**Task brief**
Filter the data below for the string "sized" and copy each matching line.
──────── Input data ────────
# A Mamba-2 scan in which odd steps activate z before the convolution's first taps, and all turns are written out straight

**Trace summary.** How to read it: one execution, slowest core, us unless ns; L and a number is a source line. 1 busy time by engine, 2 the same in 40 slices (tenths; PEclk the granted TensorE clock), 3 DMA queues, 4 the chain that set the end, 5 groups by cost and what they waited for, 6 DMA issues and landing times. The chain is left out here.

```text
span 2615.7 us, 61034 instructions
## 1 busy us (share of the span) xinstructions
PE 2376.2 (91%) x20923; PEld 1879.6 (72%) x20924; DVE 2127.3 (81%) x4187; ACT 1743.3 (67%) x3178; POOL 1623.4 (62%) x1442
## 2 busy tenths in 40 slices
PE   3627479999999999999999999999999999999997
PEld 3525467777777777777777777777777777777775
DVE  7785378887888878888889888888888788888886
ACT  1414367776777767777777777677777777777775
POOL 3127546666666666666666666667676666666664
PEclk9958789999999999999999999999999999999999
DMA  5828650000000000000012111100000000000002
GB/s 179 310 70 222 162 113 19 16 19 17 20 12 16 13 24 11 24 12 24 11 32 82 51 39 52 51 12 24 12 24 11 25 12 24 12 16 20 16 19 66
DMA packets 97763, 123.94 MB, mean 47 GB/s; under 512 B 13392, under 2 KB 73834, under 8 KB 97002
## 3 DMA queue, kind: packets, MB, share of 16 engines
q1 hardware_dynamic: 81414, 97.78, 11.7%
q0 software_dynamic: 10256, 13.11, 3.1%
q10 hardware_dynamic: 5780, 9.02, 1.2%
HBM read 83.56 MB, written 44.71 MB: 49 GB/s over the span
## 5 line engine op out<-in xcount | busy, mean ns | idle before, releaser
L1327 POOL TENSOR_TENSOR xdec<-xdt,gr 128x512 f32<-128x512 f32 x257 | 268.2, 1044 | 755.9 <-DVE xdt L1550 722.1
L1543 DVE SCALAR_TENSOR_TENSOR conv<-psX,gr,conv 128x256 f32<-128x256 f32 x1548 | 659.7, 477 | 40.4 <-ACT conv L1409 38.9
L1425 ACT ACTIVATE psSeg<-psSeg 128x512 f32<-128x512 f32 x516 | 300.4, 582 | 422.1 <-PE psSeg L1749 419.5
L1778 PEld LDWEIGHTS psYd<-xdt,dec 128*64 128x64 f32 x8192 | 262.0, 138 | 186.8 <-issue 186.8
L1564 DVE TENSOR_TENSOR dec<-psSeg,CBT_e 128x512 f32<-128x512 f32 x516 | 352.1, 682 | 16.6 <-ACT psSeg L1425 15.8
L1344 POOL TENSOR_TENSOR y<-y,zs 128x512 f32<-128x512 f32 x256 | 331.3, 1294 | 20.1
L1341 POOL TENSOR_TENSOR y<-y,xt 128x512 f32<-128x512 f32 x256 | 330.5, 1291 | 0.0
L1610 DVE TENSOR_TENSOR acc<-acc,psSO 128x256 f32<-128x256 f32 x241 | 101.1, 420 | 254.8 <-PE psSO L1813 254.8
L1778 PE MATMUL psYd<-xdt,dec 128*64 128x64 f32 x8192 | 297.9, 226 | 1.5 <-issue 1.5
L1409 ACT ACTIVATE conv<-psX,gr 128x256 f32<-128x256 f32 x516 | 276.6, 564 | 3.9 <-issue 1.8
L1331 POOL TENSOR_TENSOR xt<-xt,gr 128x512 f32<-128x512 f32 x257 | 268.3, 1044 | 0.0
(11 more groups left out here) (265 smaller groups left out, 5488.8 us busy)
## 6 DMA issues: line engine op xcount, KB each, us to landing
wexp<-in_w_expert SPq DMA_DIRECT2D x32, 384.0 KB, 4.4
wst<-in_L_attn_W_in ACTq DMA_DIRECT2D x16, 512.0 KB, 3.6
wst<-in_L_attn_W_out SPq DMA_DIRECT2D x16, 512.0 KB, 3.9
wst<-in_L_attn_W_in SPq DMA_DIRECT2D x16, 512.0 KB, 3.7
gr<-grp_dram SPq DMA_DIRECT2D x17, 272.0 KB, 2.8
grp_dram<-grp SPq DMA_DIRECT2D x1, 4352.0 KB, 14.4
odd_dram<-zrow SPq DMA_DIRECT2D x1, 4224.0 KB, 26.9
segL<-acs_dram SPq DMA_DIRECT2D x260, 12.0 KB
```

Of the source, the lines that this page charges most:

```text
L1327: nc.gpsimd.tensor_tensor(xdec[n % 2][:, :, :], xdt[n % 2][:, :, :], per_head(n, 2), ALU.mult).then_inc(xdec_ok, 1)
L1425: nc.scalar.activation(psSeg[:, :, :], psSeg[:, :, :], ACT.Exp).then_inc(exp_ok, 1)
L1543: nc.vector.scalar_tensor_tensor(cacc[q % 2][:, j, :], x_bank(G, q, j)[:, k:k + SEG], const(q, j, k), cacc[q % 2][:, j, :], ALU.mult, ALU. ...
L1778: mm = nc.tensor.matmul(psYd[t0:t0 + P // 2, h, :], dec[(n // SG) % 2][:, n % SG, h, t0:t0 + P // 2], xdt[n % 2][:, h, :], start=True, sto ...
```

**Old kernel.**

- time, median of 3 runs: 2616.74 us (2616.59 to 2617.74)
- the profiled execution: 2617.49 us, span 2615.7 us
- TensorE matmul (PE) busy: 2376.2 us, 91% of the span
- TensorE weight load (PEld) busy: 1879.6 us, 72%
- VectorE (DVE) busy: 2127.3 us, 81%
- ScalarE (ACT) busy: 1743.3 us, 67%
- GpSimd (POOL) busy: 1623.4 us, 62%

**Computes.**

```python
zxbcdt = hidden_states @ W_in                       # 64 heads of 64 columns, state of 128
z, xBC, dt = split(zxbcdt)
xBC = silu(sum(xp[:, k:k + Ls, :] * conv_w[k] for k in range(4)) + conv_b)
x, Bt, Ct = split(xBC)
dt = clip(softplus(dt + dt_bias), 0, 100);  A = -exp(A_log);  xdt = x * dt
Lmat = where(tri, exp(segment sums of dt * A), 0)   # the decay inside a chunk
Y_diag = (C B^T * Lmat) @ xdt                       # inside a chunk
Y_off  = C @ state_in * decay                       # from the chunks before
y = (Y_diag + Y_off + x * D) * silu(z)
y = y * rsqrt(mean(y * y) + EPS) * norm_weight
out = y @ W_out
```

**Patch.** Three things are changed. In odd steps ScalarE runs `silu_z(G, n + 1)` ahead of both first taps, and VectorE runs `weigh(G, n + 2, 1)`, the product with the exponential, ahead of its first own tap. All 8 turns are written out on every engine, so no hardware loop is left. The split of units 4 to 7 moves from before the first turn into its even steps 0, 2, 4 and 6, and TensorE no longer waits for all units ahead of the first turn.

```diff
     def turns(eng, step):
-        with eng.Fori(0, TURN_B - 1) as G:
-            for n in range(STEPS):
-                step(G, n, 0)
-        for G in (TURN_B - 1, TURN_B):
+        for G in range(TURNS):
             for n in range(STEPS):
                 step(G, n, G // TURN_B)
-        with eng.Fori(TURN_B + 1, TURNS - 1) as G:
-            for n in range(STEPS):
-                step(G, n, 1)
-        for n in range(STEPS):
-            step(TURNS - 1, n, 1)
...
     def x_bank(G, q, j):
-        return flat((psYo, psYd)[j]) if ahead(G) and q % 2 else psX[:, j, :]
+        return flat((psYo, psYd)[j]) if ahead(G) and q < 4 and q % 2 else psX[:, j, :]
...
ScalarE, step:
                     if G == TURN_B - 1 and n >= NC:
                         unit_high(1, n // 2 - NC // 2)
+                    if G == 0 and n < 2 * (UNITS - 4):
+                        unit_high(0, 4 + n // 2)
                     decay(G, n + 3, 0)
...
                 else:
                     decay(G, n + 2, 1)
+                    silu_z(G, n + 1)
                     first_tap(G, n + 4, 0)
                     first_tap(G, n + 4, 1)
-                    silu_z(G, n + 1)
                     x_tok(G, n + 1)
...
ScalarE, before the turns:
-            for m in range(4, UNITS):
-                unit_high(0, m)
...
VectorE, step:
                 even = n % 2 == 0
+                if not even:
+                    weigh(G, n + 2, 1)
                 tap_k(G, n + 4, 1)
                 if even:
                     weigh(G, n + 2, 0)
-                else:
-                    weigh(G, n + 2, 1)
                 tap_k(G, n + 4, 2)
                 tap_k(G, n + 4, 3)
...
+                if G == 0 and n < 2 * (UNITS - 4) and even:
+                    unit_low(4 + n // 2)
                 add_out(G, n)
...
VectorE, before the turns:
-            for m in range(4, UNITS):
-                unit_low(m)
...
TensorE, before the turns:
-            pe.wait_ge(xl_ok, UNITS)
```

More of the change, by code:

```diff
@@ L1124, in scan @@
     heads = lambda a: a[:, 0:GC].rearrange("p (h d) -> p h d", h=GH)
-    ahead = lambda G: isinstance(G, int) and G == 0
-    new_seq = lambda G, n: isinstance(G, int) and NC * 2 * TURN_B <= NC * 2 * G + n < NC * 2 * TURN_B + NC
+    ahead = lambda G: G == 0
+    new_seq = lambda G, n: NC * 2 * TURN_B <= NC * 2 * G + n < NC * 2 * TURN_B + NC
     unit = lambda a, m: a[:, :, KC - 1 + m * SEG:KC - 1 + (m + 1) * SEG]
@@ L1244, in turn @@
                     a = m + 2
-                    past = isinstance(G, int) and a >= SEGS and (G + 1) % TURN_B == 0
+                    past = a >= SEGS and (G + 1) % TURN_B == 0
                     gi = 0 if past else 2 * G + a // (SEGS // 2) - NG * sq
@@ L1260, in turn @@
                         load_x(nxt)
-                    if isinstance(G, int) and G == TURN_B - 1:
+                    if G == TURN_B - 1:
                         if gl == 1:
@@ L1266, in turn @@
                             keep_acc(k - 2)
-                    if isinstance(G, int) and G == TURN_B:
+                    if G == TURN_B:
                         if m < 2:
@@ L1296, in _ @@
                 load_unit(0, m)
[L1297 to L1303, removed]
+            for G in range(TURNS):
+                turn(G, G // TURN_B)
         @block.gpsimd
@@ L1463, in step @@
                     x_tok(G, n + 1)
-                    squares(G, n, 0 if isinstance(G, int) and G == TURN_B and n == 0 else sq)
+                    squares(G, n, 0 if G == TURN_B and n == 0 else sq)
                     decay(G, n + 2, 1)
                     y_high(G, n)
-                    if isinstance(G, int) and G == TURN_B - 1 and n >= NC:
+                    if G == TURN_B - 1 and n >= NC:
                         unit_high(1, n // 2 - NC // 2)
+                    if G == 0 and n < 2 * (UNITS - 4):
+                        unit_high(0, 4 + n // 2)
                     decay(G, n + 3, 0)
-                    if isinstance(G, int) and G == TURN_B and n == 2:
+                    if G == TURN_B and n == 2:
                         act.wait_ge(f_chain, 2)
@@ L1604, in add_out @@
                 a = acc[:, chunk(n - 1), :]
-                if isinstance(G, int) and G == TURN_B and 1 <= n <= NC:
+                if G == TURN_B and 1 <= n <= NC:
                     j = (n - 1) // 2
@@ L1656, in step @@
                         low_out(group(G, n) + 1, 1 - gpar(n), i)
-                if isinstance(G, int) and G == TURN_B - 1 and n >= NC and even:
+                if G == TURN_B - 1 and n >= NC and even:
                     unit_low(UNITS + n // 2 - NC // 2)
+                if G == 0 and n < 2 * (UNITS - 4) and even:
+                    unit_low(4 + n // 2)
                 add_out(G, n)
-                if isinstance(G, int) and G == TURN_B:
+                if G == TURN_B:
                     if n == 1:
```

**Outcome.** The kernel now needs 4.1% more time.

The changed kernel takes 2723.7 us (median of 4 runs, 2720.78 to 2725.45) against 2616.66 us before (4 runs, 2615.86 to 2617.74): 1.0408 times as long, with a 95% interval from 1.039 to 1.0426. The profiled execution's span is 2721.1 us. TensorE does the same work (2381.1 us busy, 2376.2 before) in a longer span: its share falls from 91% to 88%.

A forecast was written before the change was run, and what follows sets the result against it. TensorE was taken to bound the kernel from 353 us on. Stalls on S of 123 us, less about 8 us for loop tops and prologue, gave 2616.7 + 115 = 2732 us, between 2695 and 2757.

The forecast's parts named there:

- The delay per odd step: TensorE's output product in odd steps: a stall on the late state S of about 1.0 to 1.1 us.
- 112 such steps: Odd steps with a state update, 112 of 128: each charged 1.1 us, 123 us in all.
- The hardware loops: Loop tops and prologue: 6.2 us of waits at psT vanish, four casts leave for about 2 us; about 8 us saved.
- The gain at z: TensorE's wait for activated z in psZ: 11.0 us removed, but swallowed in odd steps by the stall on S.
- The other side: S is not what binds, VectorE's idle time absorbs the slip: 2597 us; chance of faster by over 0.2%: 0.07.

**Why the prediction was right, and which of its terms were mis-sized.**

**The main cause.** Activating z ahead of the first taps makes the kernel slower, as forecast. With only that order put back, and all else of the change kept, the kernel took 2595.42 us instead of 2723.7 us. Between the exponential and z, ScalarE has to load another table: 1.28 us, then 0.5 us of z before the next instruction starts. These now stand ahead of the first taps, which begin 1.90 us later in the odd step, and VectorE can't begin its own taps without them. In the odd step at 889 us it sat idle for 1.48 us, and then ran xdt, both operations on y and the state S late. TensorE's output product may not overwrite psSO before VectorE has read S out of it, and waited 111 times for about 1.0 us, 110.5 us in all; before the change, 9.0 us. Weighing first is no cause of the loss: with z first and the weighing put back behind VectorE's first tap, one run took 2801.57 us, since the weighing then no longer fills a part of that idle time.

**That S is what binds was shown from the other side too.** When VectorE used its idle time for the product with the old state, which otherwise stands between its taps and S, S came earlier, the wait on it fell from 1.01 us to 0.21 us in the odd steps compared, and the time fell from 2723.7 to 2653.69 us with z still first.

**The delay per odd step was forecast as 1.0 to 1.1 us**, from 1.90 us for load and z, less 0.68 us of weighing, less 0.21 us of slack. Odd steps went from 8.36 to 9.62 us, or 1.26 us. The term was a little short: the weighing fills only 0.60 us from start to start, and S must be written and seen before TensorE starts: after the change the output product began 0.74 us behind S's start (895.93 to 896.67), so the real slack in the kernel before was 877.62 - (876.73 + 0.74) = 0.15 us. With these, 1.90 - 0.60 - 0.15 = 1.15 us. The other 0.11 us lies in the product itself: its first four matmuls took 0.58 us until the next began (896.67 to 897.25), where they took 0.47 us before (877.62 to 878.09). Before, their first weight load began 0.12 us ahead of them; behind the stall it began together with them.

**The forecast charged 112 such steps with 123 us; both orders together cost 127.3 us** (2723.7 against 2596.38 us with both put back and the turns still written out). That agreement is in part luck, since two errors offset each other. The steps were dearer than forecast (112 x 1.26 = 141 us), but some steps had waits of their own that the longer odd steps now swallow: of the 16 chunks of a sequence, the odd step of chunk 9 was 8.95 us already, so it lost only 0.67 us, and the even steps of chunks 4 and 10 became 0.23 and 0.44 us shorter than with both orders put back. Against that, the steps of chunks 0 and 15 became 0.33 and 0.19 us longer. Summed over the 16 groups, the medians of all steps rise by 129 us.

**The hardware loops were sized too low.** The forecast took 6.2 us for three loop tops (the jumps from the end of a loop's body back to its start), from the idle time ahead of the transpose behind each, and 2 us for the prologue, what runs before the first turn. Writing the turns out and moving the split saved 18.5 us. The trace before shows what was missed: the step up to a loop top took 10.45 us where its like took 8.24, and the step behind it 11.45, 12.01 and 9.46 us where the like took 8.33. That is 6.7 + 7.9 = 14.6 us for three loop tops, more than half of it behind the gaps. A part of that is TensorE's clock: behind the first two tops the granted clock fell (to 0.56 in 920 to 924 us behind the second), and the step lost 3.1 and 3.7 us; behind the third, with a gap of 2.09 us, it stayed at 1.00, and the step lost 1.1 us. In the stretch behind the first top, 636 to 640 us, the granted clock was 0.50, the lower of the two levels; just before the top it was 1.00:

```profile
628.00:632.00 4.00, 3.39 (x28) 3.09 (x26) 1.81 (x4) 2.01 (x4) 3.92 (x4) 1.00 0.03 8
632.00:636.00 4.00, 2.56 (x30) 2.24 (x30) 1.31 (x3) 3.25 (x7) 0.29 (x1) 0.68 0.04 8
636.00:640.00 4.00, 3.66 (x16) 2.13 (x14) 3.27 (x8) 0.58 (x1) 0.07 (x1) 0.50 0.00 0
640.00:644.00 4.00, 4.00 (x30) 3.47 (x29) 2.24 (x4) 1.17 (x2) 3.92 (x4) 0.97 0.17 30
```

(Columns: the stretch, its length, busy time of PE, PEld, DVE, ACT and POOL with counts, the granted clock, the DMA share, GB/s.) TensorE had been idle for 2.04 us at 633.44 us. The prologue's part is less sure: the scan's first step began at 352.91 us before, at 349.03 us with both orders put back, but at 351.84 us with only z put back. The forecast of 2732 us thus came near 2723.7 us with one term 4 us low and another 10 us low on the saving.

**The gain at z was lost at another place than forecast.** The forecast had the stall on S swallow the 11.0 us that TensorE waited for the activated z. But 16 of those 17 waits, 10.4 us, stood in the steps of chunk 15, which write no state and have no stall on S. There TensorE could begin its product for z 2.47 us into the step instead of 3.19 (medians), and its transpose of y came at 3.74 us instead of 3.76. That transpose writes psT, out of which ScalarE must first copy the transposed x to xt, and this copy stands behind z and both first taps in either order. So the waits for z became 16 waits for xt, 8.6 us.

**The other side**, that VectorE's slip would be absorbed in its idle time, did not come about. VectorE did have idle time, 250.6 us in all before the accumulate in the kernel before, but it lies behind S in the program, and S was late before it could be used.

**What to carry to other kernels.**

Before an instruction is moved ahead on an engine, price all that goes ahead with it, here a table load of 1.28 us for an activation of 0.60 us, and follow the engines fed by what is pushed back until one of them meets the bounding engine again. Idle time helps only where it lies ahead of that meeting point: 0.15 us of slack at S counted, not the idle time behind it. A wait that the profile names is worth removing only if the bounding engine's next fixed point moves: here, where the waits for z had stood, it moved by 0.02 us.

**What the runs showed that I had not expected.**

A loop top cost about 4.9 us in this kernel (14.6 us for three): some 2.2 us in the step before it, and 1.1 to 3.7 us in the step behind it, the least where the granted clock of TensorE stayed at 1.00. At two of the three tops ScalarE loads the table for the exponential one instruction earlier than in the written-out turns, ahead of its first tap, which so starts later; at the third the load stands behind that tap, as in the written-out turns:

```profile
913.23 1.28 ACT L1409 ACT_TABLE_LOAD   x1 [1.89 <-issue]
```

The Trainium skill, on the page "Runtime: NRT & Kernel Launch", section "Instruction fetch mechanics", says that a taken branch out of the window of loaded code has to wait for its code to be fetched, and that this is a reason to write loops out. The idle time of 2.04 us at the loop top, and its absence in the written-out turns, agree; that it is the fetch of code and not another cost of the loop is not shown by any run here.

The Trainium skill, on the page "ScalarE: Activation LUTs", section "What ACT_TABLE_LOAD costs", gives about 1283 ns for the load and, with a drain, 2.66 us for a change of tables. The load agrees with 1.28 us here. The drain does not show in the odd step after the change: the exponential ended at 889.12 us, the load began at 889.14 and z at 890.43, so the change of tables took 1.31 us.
────────
**Result**
**Why the prediction was right, and which of its terms were mis-sized.**
**The hardware loops were sized too low.** The forecast took 6.2 us for three loop tops (the jumps from the end of a loop's body back to its start), from the idle time ahead of the transpose behind each, and 2 us for the prologue, what runs before the first turn. Writing the turns out and moving the split saved 18.5 us. The trace before shows what was missed: the step up to a loop top took 10.45 us where its like took 8.24, and the step behind it 11.45, 12.01 and 9.46 us where the like took 8.33. That is 6.7 + 7.9 = 14.6 us for three loop tops, more than half of it behind the gaps. A part of that is TensorE's clock: behind the first two tops the granted clock fell (to 0.56 in 920 to 924 us behind the second), and the step lost 3.1 and 3.7 us; behind the third, with a gap of 2.09 us, it stayed at 1.00, and the step lost 1.1 us. In the stretch behind the first top, 636 to 640 us, the granted clock was 0.50, the lower of the two levels; just before the top it was 1.00:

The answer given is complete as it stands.